MANDALİNALAR
Hollywood filmlerini izlemekten vazgeçeli çok oldu. Los Angeles'teki yapımcı ve yönetmenlerin dev prodüksiyonlarla saçma sapan senaryoları bize yutturmaya çalışmalarından bıktım da diyebilirim. Hele son zamanlarda vizyona sürdükleri filmleri izleme gafletinde bulunup, "Eee, ne anlatmak istiyordu bu film?" diye kendi kendime sormaya başladıktan sonra izlememeyi tercih etmemle ne kadar isabetli karar verdiğimi daha iyi anladım. Benim için bir filmde nefis bir görsellik, şatafatlı sahneler, dudak uçuklatan çekim tekniklerinin yer alması, o filmi izlemem için yeterli değil, hiç olmadı da. Filmde mevcut olan sağlam bir senaryo, iyi oyunculuk, topluma kazandıracağı bilinç ve verdiği mesajlar o filmi izlenmeye değer kılar. Benim için böyle. Siz farklı düşünebilir, yazdıklarıma katılmayabilirsiniz ama yazdıklarımda gerçeklik payı olduğunu kabul edersiniz belki.
İşte bu nedenledir ki, çoğunluğun izlenmeye değer bulmadığı yani gişesi düşük filmleri izlemeyi seviyorum. Son yıllarda her ne kadar böyle filmleri beyaz perdede izlemek güç olsa da, bir sinemasever olarak, kültür abidesi kızımın tavsiyesiyle evde izleme olanağı buluyorum iyi ki.

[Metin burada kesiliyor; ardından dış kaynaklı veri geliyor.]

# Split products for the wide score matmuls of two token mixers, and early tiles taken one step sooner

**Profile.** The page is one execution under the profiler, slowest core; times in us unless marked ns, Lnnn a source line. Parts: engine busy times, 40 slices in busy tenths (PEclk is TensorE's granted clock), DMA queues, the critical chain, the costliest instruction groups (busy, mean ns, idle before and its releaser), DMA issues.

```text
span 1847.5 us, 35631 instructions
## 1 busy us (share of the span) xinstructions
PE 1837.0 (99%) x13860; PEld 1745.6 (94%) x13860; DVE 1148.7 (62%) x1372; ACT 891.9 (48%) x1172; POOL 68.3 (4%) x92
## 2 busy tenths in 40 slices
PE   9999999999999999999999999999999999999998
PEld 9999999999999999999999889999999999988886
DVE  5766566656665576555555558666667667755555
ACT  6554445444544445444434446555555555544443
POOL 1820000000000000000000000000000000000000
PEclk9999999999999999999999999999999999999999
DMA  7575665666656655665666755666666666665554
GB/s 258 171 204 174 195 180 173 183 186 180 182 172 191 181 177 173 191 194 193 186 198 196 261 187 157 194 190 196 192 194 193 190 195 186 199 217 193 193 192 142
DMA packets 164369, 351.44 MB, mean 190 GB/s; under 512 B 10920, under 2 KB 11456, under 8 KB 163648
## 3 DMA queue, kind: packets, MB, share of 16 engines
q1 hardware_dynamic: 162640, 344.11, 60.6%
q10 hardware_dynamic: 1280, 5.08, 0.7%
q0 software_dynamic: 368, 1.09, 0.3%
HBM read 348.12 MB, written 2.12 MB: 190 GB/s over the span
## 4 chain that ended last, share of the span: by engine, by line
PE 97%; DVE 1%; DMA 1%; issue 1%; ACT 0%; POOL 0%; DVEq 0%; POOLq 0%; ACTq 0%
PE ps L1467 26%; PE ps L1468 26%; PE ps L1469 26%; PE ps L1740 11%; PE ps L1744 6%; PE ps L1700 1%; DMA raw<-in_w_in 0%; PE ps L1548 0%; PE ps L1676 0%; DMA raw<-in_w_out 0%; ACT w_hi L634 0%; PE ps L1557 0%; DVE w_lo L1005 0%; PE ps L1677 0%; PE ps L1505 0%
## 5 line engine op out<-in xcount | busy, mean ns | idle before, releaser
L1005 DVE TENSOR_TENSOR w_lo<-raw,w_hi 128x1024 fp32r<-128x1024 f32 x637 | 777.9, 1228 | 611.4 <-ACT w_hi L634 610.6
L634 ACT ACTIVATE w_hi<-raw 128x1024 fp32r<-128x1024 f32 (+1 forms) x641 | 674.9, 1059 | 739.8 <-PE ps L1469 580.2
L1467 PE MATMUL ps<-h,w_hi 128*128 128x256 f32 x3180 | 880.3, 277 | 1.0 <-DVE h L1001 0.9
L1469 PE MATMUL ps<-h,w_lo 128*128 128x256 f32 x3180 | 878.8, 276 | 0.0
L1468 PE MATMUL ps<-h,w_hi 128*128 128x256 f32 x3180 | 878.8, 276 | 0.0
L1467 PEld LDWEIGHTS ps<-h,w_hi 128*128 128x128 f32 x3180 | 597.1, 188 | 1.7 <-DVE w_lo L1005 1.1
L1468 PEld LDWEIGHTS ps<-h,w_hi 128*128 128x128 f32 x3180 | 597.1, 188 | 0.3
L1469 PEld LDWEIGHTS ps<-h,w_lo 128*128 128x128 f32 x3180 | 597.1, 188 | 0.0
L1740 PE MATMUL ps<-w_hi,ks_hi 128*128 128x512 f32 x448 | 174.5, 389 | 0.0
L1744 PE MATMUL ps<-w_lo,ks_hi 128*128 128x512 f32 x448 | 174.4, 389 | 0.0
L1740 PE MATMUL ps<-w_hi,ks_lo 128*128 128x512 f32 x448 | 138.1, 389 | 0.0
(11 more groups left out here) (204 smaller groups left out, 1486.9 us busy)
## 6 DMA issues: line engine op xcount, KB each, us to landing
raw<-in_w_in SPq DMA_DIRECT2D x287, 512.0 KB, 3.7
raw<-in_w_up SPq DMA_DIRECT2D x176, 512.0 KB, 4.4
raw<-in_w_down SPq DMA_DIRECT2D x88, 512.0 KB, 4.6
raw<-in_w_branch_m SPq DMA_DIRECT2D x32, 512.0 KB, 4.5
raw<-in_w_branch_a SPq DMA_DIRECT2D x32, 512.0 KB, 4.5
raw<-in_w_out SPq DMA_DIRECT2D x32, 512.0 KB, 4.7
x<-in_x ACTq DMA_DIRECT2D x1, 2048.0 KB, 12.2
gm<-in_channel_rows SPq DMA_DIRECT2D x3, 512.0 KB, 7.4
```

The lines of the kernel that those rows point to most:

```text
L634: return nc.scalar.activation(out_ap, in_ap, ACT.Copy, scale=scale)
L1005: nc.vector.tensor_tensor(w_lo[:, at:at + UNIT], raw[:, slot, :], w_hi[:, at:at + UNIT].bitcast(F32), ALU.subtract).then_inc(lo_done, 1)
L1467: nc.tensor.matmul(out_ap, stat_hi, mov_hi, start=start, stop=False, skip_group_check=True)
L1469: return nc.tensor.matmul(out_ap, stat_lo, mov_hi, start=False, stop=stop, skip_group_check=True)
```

İzlediğim Mandalinalar filminin yönetmeni Zaza Urushadze. Estonya, Gürcistan ortak yapımı bir savaş filmi. Yönetmen savaşı, savaşın getirdiği çatışma ortamındaki iki ihtiyarın çaresizliğini ve vicdanlı insan olarak kalabilmenin erdemlerini ihtiyar İvo üzerinden öylesine ustalıkla anlatmış ki,filmi izlerken İvo'yu bağrınıza basmak geliyor içinizden. Yönetmenin izleyiciler üstünde duygu sömürüsü yapmak gibi bir derdi yok: Olayları gayet yalın ve insani değerleri sorgulatacak bir şekilde anlatıyor. Bir savaş filmi izlemiyor, bir filozofu dinliyorsunuz sanki. Film boyunca, iki yaralı düşman askerinin acılarını, kinini, nefretini, öfkesini iliklerinizde hissediyorsunuz adeta. Kanlı savaş sahnesi göstermeden yönetmenin bunu nasıl başardığına şaşırdım doğrusu.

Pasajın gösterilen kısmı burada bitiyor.